Around the Web; Davy Jones Goes to His Locker Edition

The Paleo Summit continues: today we have Cate Shanahan, Keith Norris, and Daniel Chong; tomorrow the summit wraps up with Jimmy Moore, Stephanie Greunke, and Dean Dwyer.

To download the full set of videos, you can buy the Paleo Summit upgrade package:

[1] Music to read by: Davy Jones passed away at 66 from a heart attack:

He looked good 8 months ago, just overweight:

One more for the road:

[2] Interesting items:

Beth Mazur organized discussions at PaleoHacks for each of the Paleo Summit talks. Here is a list:

Jimmy Moore asks, “What’s With The Antagonism About Low-Carb From The Paleo Community Lately?

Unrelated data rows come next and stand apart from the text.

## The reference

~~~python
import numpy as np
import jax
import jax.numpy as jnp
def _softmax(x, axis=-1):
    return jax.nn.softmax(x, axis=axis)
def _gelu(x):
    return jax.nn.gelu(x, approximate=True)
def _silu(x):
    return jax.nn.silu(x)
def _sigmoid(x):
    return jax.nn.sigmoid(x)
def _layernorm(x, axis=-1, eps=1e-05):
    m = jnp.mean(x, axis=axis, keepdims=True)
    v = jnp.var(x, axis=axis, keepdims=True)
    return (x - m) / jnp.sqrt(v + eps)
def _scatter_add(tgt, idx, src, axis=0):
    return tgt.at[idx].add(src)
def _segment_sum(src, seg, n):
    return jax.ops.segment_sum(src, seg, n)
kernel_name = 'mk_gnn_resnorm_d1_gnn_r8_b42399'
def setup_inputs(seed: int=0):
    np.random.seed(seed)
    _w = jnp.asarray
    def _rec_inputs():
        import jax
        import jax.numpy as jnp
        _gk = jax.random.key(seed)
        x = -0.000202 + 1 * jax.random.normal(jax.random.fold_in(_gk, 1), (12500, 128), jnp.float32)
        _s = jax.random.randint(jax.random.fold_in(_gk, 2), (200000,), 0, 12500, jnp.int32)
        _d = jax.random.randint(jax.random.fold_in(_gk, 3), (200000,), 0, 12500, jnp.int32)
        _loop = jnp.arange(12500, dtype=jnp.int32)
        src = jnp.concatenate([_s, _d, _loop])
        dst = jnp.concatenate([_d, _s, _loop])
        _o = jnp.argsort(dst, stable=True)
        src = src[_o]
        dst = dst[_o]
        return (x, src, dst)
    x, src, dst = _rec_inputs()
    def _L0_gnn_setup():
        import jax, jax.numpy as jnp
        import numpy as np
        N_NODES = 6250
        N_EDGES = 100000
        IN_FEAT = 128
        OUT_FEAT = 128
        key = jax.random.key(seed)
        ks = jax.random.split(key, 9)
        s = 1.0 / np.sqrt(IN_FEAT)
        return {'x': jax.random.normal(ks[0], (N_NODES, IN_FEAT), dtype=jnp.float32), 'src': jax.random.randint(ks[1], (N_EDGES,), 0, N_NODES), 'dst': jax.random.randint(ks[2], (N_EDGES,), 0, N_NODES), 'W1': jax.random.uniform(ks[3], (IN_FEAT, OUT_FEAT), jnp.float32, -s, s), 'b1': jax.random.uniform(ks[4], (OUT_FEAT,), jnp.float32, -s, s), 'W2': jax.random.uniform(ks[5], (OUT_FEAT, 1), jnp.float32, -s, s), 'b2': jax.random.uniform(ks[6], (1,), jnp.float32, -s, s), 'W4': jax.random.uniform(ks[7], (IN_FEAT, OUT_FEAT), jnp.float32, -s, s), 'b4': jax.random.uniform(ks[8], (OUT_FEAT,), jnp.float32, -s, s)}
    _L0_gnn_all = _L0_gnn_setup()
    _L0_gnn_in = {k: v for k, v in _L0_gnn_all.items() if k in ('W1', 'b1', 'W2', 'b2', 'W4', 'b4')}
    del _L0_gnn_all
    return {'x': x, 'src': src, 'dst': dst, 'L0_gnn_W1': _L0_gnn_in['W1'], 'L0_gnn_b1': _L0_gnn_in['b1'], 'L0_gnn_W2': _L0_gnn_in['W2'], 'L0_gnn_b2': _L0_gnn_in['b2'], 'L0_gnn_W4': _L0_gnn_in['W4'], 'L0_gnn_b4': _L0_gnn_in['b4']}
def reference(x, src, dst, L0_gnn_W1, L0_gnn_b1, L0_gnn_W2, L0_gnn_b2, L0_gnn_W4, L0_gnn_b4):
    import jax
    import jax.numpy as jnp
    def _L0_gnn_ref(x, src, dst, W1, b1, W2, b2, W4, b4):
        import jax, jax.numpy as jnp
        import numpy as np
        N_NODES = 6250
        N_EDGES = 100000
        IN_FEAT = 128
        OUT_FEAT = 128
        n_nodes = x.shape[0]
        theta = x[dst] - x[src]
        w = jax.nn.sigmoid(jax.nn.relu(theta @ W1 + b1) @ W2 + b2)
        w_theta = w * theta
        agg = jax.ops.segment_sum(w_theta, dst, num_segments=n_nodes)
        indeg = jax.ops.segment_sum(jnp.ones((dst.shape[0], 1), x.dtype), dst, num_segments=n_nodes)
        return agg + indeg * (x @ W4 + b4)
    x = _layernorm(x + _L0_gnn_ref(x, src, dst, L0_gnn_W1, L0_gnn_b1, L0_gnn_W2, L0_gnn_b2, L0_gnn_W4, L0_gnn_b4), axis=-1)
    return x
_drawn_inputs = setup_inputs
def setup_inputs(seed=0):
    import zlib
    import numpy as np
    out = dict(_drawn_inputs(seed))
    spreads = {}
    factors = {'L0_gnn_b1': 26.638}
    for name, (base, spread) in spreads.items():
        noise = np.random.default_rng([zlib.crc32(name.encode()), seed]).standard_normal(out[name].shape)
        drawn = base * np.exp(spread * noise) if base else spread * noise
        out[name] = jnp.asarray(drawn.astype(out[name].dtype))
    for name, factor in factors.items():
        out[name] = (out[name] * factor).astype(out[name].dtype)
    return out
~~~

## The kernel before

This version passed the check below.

Richard Nikoley‘s ideas have been sipping scotch in the back of his mind, and now that his safe starch experiment is going well, they’re ready to come out:

Four days in, and I’m averaging 300-400 calories below what I was averaging before. I feel more full on average, more satisfied, sleep WAY better, and have a mental go-for-it attitude I haven’t felt since I was on that high-fat diet, in caloric deficit and losing 60 pounds.

I’ve lost between 2 and 3 pounds since weighing in Saturday morning when this all began.

SCD Kat is giving up starches after contracting appendicitis. Get well soon, Kat!

J Stanton gives us the next big thing: the Australopithecine Paleo Diet.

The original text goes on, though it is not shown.